- EXERCISE DESCRIPTION: Please print the entries below exactly, from the line with "P]], channel_multiplier=1).then_inc(ident_ready, 1)" through the line with "turns(pe, body)", including both of those lines and leaving out all others.

- MATERIAL PROVIDED:
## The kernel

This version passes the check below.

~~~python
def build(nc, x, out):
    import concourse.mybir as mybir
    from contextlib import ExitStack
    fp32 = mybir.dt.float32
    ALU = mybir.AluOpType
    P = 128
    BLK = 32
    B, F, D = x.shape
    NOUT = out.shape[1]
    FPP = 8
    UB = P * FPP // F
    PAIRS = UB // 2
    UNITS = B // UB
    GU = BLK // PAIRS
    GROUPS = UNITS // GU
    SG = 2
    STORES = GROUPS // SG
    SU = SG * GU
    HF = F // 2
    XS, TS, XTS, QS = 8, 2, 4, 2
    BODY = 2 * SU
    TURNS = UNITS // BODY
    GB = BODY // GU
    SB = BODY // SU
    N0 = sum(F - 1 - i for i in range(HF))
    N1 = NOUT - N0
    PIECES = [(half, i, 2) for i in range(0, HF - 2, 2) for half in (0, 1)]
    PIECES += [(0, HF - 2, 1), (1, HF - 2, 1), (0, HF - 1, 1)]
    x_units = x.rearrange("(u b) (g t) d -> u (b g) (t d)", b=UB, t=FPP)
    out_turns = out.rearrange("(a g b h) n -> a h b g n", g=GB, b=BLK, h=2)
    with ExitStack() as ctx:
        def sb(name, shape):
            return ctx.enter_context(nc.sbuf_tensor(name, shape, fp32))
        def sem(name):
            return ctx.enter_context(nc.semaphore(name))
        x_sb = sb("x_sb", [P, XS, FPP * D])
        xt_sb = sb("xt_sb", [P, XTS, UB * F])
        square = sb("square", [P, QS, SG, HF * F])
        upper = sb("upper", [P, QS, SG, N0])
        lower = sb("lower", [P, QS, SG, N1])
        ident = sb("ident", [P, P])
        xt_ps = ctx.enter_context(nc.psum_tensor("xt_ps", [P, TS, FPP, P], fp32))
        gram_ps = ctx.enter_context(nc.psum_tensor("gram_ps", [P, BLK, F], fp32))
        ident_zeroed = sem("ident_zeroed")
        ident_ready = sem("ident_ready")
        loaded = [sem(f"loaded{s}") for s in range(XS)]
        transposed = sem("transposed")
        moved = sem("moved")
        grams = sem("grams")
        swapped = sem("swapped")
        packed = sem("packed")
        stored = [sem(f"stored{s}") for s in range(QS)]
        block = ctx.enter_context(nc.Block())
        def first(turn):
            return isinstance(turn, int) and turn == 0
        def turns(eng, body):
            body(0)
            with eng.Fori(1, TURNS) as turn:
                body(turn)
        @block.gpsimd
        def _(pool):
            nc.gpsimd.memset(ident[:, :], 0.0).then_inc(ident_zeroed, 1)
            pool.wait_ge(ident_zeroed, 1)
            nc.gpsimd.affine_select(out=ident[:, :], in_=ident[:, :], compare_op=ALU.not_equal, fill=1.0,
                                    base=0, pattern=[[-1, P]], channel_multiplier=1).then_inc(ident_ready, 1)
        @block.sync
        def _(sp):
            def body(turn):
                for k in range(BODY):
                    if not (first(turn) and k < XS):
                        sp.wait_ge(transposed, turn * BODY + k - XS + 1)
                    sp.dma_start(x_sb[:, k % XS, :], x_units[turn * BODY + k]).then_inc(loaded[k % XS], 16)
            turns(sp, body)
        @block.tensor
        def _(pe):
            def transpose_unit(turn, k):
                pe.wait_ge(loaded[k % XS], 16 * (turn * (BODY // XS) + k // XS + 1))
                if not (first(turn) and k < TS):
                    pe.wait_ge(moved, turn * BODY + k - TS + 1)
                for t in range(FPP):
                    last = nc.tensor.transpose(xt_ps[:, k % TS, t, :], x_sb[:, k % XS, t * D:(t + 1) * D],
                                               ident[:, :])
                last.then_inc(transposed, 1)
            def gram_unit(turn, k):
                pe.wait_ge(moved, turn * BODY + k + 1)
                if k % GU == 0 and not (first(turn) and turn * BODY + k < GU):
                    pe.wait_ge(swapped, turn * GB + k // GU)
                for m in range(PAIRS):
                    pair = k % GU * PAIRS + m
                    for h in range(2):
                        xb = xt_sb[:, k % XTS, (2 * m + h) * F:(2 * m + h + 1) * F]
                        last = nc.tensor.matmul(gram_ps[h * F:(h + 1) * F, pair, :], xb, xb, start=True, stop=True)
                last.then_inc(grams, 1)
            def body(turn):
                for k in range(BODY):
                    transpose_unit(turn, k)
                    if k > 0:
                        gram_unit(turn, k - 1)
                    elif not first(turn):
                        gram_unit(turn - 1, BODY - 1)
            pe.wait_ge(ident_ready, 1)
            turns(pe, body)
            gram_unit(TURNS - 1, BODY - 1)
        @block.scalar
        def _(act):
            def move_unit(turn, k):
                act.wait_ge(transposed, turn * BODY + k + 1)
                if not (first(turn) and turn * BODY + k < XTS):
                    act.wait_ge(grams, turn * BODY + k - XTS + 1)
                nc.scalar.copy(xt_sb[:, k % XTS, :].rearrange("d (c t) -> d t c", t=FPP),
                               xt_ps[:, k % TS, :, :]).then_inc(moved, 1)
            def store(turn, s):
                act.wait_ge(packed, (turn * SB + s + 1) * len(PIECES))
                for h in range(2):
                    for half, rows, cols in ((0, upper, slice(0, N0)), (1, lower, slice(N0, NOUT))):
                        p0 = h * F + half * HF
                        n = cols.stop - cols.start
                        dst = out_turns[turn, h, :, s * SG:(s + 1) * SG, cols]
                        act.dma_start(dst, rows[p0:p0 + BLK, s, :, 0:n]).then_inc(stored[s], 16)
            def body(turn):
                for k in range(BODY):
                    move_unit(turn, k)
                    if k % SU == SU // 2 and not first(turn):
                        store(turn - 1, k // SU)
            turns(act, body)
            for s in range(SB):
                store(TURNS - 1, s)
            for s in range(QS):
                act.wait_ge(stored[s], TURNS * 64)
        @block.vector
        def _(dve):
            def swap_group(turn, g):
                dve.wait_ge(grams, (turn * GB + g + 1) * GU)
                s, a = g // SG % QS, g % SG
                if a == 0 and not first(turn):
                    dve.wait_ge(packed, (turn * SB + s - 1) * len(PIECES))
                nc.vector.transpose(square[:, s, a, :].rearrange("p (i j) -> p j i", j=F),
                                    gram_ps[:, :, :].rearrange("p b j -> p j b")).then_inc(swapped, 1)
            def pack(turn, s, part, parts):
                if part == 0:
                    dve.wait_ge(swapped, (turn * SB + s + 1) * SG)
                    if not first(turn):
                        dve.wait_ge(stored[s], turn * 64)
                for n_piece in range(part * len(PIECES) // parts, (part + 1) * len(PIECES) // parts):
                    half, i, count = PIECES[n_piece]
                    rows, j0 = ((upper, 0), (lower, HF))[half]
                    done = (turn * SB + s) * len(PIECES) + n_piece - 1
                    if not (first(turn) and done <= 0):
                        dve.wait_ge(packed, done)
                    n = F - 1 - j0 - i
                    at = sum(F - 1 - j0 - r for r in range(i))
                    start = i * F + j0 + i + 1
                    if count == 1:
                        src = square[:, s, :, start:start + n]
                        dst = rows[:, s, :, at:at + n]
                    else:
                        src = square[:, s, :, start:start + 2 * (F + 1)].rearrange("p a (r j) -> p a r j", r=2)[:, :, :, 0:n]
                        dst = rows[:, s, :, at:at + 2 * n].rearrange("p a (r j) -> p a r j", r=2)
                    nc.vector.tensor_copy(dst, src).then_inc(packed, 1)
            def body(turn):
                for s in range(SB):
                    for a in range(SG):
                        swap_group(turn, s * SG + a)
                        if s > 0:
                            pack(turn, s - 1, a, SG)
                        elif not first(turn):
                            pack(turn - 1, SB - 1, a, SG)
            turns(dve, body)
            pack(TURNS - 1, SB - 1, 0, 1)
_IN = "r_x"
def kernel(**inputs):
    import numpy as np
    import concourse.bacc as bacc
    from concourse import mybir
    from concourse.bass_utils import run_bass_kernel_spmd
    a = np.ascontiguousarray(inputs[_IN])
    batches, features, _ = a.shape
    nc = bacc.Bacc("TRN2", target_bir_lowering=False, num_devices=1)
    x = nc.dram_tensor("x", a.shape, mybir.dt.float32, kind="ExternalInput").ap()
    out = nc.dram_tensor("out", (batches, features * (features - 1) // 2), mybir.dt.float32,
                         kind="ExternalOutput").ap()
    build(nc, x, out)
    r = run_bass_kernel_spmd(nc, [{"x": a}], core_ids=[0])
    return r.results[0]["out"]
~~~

- SOLUTION TO THIS TASK:
                                    base=0, pattern=[[-1, P]], channel_multiplier=1).then_inc(ident_ready, 1)
        @block.sync
        def _(sp):
            def body(turn):
                for k in range(BODY):
                    if not (first(turn) and k < XS):
                        sp.wait_ge(transposed, turn * BODY + k - XS + 1)
                    sp.dma_start(x_sb[:, k % XS, :], x_units[turn * BODY + k]).then_inc(loaded[k % XS], 16)
            turns(sp, body)
        @block.tensor
        def _(pe):
            def transpose_unit(turn, k):
                pe.wait_ge(loaded[k % XS], 16 * (turn * (BODY // XS) + k // XS + 1))
                if not (first(turn) and k < TS):
                    pe.wait_ge(moved, turn * BODY + k - TS + 1)
                for t in range(FPP):
                    last = nc.tensor.transpose(xt_ps[:, k % TS, t, :], x_sb[:, k % XS, t * D:(t + 1) * D],
                                               ident[:, :])
                last.then_inc(transposed, 1)
            def gram_unit(turn, k):
                pe.wait_ge(moved, turn * BODY + k + 1)
                if k % GU == 0 and not (first(turn) and turn * BODY + k < GU):
                    pe.wait_ge(swapped, turn * GB + k // GU)
                for m in range(PAIRS):
                    pair = k % GU * PAIRS + m
                    for h in range(2):
                        xb = xt_sb[:, k % XTS, (2 * m + h) * F:(2 * m + h + 1) * F]
                        last = nc.tensor.matmul(gram_ps[h * F:(h + 1) * F, pair, :], xb, xb, start=True, stop=True)
                last.then_inc(grams, 1)
            def body(turn):
                for k in range(BODY):
                    transpose_unit(turn, k)
                    if k > 0:
                        gram_unit(turn, k - 1)
                    elif not first(turn):
                        gram_unit(turn - 1, BODY - 1)
            pe.wait_ge(ident_ready, 1)
            turns(pe, body)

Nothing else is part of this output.